Some of the most common concerns are related to mortgages, and how changes to their financial circumstances might affect their potential to get on the property ladder, or re-mortgage.

Expert mortgage advice site, Online Mortgage Advisor, has dispelled some of the most common mortgage myths for all you entrepreneurs – so you know exactly where you stand.

1 - You need 3 years trading history
This isn't true. Yes, almost all lenders want to see 2 or 3 years accounts, but it’s still possible to borrow for a mortgage using income from a company that’s been trading for just 12 months. In fact, in certain cases 10 months of accounts is also acceptable providing you have the right working history, proven future viability of the business and, of course, accounts from a qualified accountant.
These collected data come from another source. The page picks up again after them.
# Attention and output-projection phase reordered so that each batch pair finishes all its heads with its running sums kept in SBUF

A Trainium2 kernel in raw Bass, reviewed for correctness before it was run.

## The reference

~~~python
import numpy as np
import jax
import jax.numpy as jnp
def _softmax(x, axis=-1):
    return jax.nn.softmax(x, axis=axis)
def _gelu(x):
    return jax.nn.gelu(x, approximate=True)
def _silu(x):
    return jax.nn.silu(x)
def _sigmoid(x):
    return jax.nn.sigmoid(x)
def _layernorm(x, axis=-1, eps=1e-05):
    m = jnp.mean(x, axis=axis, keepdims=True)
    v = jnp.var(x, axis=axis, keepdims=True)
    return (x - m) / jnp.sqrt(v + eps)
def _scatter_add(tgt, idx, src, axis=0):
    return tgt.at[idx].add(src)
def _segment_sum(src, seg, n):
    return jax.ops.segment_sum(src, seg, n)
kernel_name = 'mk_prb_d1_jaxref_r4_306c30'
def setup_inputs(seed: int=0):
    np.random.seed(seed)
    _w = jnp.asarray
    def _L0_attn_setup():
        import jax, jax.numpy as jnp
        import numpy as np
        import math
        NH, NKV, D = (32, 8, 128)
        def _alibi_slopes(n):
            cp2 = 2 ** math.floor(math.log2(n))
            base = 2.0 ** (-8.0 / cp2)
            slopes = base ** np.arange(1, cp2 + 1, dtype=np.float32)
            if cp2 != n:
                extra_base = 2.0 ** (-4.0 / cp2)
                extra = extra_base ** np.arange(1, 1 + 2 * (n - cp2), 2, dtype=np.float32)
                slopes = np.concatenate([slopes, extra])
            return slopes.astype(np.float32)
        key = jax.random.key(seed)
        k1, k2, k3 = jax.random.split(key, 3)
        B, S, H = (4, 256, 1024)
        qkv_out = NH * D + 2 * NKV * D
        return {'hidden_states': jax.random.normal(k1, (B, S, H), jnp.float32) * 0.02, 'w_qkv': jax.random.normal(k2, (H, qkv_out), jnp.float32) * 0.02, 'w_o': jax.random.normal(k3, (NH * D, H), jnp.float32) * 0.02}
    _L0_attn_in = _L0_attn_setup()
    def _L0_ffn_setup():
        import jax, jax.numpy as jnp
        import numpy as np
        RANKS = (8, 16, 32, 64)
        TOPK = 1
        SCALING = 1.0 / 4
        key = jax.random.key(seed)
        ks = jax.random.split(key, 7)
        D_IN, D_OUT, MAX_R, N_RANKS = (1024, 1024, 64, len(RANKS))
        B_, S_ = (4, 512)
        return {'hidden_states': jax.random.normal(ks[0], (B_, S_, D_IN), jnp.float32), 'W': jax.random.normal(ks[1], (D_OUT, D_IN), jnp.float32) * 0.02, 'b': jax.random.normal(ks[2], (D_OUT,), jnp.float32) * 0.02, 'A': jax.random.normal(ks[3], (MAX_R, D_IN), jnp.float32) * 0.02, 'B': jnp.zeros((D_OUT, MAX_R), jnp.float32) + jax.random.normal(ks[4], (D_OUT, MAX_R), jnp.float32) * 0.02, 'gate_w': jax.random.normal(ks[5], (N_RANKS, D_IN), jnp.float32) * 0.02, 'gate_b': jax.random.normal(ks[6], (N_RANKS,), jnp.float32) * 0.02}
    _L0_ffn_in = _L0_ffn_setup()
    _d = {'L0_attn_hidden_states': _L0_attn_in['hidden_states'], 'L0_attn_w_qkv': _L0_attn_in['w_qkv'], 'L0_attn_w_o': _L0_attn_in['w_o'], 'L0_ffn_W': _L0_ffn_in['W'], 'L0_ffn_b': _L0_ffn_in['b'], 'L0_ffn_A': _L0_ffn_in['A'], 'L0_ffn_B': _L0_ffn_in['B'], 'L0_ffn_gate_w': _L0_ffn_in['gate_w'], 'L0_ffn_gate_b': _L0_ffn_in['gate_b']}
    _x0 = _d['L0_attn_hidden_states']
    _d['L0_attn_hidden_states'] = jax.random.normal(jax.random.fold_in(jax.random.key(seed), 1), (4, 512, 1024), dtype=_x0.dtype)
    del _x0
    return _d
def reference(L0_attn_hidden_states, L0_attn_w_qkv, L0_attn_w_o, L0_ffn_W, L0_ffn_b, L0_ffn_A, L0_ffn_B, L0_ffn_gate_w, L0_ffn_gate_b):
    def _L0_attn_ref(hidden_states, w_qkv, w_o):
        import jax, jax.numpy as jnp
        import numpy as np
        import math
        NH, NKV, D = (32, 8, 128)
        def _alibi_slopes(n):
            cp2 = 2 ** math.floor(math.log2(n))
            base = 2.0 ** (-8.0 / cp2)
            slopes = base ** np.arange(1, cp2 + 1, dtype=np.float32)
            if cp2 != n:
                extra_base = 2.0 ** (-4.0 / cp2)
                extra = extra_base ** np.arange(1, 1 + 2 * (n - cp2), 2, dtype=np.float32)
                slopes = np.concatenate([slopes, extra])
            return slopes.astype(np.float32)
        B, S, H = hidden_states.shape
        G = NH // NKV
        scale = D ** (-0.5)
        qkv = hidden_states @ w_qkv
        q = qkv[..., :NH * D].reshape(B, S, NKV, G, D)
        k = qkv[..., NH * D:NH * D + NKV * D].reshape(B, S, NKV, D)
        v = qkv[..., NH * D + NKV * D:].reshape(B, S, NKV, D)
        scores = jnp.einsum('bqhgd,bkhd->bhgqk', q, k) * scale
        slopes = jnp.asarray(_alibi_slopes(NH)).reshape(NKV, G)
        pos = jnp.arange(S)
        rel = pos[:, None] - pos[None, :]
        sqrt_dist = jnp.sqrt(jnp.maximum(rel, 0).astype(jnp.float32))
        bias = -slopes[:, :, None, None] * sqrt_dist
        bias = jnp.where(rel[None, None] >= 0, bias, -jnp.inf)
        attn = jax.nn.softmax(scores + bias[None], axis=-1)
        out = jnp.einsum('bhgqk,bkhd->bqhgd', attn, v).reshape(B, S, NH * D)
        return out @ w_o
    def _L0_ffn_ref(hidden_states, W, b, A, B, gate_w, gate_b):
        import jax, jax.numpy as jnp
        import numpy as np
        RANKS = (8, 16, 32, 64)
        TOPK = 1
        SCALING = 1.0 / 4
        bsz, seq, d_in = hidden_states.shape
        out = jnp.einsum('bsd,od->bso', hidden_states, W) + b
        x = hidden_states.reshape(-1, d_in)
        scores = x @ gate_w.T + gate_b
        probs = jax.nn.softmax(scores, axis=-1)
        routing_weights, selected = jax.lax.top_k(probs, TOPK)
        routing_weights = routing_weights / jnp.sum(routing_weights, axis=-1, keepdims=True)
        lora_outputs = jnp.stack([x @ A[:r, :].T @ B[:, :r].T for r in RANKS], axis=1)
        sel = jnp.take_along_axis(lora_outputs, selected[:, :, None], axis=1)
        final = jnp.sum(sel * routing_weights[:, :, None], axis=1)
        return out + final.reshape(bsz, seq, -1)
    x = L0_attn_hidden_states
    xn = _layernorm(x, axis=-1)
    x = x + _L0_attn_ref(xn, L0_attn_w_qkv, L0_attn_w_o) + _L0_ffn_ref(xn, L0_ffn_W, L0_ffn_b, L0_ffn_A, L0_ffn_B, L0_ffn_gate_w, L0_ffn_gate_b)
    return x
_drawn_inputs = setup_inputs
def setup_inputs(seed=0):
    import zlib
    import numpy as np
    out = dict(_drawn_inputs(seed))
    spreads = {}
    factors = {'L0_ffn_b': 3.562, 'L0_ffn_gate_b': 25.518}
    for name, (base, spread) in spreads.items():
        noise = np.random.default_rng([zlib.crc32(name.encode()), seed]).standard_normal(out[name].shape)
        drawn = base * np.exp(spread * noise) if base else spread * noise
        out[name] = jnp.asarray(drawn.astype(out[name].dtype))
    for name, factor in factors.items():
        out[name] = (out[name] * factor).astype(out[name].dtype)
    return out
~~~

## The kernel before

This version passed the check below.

2 - Your maximum borrowing is based on trading history, and averaged out
Although this is true of most lenders who will average the last 2 or 3 years income to assess affordability, it’s not always the case. If you’ve had historical losses, high expenses, or just had a much better turnover in the most recent year then there are specialist lenders who will go on the latest figures only. This can have a big impact on maximum borrowing figures, for example:

2014 = £50k,
2015 = £30k,
2016 = £100k income

And the banks lend at 4x multiples

Most banks will average all 3 years accounts = 60k x 4 = 240k max loan
A few banks will average last 2 years accounts= 65k x 4 = 260k max loan
Some specialists will use last year’s accounts = 100k = 400k max loan

This can be the difference between dream home and settling for something less than ideal.

3 - You can’t use retained profit left in the business to borrow more money
Most banks stipulate that ltd company owners can only borrow based on what they've taken from the business. For example, if your company profit was 200k and you only took 30k salary in order to leave some funds for tax and investment purposes, most lenders will offer a mortgage based on 30k income. This means maximum lending for a mortgage would be from 120k-150k. Some specialist lenders will consider the full 200k as it’s profit that could have been drawn, but wasn’t – and that maximum loan would be £800k-1million. A huge difference.

4 - You need a bigger deposit if you’re self-employed
Not true. It is extremely rare that a lender will stipulate self-employed borrowers need more than employed borrowers to access their products. Yes, if you use the latest year’s figures or retained profits then the number of lenders is less and therefore these lenders may not go up to 95% loan-to-value, but if you're applying under standard circumstances then there’s no reason why you can’t borrow as much as someone who’s employed.

5 - If you're self-employed you need a squeaky-clean credit file
Again, not true. There are several specialist lenders offering self-employed mortgages to those who also have adverse credit, including those who have had a bankruptcy or recent issues like late payments, defaults, or county court judgments (CCJs).